Ligand-switchable Substrates for a Ubiquitin-Proteasome System

• Published in: The Journal of biological chemistry Vol. 286; no. 36; pp. 31328 - 31336
• Main Authors: Egeler, Emily L., Urner, Lorenz M., Rakhit, Rishi, Liu, Corey W., Wandless, Thomas J.
• Format: Journal Article
• Language: English
• Published: United States Elsevier Inc 09.09.2011; American Society for Biochemistry and Molecular Biology
• Subjects: Animals; Cell Line; Humans; Ligands; Mice; Proteasome; Proteasome Endopeptidase Complex - metabolism; Protein Degradation; Protein Folding; Protein Quality Control; Protein Stability; Protein Synthesis and Degradation; Protein Turnover; Protein Unfolding; Substrate Specificity; Tacrolimus Binding Protein 1A - metabolism; Tacrolimus Binding Proteins; Technology Development; Ubiquitin - metabolism; Ubiquitination; Protein Quality Control; Ubiquitination; Protein Turnover; Protein Stability; Technology Development; Protein Degradation; Protein Folding; Proteasome
• ISSN: 0021-9258; 1083-351X
• DOI: 10.1074/jbc.M111.264101

Cellular maintenance of protein homeostasis is essential for normal cellular function.

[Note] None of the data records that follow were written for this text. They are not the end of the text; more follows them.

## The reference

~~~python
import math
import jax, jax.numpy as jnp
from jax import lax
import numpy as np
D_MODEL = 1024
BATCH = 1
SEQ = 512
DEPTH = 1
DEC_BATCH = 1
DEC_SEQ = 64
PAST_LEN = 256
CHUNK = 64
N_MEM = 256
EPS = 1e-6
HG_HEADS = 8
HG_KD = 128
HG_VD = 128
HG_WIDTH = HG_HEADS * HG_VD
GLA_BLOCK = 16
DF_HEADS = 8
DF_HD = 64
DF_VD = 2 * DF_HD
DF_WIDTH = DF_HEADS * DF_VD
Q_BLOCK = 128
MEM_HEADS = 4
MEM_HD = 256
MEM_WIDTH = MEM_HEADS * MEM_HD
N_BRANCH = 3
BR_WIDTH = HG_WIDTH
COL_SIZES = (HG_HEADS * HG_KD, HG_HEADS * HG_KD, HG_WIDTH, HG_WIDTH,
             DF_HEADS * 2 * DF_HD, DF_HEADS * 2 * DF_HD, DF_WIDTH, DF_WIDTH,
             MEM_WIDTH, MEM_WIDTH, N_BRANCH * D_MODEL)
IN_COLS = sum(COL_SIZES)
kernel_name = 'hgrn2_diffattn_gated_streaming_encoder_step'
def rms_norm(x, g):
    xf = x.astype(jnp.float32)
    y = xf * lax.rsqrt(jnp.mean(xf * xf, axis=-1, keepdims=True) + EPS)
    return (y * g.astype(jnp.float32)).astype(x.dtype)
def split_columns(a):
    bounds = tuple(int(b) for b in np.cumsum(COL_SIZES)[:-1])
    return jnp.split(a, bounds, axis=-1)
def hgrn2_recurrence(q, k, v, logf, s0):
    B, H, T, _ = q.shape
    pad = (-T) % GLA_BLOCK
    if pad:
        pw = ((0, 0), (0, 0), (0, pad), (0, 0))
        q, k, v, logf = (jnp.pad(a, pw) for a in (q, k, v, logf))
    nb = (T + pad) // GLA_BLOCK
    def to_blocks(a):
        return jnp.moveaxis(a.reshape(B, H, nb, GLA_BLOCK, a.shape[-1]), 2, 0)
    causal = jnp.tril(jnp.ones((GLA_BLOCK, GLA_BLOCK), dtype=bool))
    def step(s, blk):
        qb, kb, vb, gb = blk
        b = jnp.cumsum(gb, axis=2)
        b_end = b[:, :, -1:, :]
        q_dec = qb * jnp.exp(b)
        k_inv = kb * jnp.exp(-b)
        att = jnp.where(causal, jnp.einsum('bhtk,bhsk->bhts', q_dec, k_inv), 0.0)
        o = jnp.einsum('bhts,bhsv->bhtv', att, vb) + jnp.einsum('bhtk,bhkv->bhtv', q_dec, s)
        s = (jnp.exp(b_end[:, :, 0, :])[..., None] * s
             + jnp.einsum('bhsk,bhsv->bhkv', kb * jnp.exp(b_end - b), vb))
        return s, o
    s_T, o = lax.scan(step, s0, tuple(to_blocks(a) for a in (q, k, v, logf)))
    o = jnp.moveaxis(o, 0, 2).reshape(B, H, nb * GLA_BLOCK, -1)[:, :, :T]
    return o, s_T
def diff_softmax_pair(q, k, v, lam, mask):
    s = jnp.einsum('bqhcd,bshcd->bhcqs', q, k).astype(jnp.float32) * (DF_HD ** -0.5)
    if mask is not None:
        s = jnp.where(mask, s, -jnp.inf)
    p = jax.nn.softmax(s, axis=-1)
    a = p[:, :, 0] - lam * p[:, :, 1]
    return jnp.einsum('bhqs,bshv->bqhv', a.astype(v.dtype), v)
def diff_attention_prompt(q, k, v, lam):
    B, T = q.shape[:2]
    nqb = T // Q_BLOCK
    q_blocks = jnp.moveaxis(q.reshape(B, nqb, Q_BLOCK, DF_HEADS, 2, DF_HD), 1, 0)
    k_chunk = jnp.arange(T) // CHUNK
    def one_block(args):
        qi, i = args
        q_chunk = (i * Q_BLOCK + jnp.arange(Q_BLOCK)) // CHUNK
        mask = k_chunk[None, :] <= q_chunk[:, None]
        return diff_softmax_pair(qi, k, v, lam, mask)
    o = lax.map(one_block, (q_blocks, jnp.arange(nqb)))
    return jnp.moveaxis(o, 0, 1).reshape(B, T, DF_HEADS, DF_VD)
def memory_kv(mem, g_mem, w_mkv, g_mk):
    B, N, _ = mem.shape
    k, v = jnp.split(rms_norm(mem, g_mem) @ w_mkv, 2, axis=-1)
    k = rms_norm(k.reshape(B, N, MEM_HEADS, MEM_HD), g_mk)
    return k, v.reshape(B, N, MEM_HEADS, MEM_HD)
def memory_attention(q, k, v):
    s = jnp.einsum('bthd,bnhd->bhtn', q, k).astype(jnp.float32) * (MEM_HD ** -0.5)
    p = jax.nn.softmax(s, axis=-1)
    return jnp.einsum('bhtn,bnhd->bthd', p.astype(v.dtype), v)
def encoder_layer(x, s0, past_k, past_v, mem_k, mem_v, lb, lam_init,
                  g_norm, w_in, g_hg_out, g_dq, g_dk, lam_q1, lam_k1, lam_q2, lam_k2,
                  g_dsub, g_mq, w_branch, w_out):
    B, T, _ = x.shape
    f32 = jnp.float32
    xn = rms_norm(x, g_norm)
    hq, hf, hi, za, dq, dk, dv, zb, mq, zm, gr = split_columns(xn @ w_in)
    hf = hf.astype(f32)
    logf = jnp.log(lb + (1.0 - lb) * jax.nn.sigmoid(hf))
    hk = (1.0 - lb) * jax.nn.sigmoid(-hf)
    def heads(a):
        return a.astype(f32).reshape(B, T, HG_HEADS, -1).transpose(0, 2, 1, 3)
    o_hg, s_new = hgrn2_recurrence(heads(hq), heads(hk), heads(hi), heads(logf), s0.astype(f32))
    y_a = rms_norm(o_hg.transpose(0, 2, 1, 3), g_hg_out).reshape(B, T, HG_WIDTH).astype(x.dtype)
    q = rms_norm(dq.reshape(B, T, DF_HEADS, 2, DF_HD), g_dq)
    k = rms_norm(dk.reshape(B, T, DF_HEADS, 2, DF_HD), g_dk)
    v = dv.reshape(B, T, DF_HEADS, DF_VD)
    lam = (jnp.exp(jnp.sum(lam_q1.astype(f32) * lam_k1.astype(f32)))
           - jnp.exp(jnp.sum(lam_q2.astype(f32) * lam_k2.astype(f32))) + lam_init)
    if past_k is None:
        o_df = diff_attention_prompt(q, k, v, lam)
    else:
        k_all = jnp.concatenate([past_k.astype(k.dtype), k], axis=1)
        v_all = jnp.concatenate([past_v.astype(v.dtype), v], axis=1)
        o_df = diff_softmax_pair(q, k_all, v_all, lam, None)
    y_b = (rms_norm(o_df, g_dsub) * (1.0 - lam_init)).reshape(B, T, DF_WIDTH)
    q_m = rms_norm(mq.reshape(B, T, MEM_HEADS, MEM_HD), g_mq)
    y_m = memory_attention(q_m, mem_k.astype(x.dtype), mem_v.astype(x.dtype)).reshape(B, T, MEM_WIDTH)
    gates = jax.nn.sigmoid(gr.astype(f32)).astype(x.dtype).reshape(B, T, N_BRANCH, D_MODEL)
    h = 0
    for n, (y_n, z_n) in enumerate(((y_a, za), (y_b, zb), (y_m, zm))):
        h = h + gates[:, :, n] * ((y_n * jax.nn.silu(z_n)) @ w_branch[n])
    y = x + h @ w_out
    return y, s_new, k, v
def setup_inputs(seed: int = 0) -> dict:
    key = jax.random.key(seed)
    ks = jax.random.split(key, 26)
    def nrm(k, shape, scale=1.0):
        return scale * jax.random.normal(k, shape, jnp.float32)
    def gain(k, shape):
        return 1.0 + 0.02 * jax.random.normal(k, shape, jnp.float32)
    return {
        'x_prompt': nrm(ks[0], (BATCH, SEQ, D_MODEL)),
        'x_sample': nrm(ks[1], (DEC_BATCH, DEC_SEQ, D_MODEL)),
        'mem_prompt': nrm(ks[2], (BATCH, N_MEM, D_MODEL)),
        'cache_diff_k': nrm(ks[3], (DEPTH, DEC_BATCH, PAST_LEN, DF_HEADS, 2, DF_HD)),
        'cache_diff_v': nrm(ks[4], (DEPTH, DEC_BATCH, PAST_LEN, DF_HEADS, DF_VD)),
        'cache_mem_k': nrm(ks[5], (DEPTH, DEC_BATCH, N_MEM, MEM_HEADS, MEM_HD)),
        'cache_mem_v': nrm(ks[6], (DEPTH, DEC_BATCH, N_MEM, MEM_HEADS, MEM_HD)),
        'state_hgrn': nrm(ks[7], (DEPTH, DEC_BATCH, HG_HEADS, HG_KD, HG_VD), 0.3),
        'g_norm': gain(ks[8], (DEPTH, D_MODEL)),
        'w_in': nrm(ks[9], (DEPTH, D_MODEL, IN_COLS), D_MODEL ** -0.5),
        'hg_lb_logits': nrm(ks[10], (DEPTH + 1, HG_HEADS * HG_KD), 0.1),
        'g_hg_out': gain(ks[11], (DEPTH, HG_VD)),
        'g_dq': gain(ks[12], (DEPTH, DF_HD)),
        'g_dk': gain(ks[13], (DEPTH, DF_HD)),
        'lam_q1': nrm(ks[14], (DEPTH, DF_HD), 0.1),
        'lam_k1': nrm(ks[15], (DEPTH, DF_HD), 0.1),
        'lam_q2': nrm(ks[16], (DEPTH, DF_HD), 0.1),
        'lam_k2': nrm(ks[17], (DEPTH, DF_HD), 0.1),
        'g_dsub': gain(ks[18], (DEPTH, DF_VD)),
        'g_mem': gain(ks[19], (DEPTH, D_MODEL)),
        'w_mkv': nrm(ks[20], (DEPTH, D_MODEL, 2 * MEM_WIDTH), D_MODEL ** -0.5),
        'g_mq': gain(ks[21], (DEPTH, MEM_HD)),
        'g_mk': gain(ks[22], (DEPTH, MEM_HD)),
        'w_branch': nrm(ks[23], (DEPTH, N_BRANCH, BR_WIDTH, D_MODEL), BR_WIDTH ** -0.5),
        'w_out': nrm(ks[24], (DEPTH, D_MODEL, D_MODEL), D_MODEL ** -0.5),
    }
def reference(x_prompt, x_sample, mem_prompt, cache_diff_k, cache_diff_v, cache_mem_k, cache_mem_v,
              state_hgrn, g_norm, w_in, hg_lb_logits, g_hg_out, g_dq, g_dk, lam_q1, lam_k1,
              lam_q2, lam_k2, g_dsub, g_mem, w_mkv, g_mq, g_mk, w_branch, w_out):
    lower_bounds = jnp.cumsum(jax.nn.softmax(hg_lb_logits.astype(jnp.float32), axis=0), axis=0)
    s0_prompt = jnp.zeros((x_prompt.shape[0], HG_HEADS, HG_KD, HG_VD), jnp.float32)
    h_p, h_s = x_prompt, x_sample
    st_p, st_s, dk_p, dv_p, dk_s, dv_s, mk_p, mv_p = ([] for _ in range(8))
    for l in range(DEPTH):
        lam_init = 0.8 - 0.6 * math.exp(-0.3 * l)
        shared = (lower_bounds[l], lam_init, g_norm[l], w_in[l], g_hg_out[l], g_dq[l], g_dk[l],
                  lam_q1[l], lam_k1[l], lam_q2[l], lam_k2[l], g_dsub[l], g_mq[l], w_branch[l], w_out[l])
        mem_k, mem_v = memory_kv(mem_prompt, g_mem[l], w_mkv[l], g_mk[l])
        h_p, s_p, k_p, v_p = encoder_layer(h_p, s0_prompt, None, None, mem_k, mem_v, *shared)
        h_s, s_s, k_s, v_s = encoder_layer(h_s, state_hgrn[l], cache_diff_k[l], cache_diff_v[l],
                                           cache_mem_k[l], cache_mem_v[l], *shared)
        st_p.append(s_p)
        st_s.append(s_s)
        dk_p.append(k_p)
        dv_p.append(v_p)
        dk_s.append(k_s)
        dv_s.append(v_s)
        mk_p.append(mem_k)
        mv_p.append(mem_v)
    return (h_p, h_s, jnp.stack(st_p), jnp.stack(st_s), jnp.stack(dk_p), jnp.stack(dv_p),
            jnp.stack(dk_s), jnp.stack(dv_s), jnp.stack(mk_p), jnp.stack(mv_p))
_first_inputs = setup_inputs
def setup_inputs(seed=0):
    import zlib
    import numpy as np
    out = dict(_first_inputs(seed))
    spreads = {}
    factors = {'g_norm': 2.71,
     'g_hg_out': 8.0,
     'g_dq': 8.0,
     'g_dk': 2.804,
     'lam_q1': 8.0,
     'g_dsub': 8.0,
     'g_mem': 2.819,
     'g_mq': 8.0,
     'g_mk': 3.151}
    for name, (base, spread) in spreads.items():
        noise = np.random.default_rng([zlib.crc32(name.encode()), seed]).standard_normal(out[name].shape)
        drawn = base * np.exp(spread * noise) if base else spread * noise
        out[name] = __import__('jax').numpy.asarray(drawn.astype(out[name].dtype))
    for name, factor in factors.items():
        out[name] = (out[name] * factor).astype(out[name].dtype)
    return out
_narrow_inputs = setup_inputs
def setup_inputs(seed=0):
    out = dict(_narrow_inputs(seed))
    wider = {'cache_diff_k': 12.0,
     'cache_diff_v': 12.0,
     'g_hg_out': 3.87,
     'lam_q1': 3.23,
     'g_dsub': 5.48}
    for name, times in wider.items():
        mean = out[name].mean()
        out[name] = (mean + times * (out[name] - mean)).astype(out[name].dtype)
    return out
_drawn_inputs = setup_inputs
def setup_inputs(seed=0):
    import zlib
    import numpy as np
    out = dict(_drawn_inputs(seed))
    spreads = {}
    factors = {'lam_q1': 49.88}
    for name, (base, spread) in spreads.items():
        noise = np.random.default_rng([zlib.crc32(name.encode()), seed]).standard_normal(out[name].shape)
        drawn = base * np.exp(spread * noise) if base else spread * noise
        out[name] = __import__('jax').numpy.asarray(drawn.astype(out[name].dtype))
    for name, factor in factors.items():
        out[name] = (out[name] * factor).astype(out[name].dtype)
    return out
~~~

The ubiquitin-proteasome system (UPS) plays a central role in processing cellular proteins destined for degradation, but little is currently known about how misfolded cytosolic proteins are recognized by protein quality control machinery and targeted to the UPS for degradation in mammalian cells. Destabilizing domains (DDs) are small protein domains that are unstable and degraded in the absence of ligand, but whose stability is rescued by binding to a high affinity cell-permeable ligand. In the work presented here, we investigate the biophysical properties and cellular fates of a panel of FKBP12 mutants displaying a range of stabilities when expressed in mammalian cells. Our findings correlate observed cellular instability to both the propensity of the protein domain to unfold in vitro and the extent of ubiquitination of the protein in the non-permissive (ligand-free) state. We propose a model in which removal of stabilizing ligand causes the DD to unfold and be rapidly ubiquitinated by the UPS for degradation at the proteasome. The conditional nature of DD stability allows a rapid and non-perturbing switch from stable protein to unstable UPS substrate unlike other methods currently used to interrogate protein quality control, providing tunable control of degradation rates.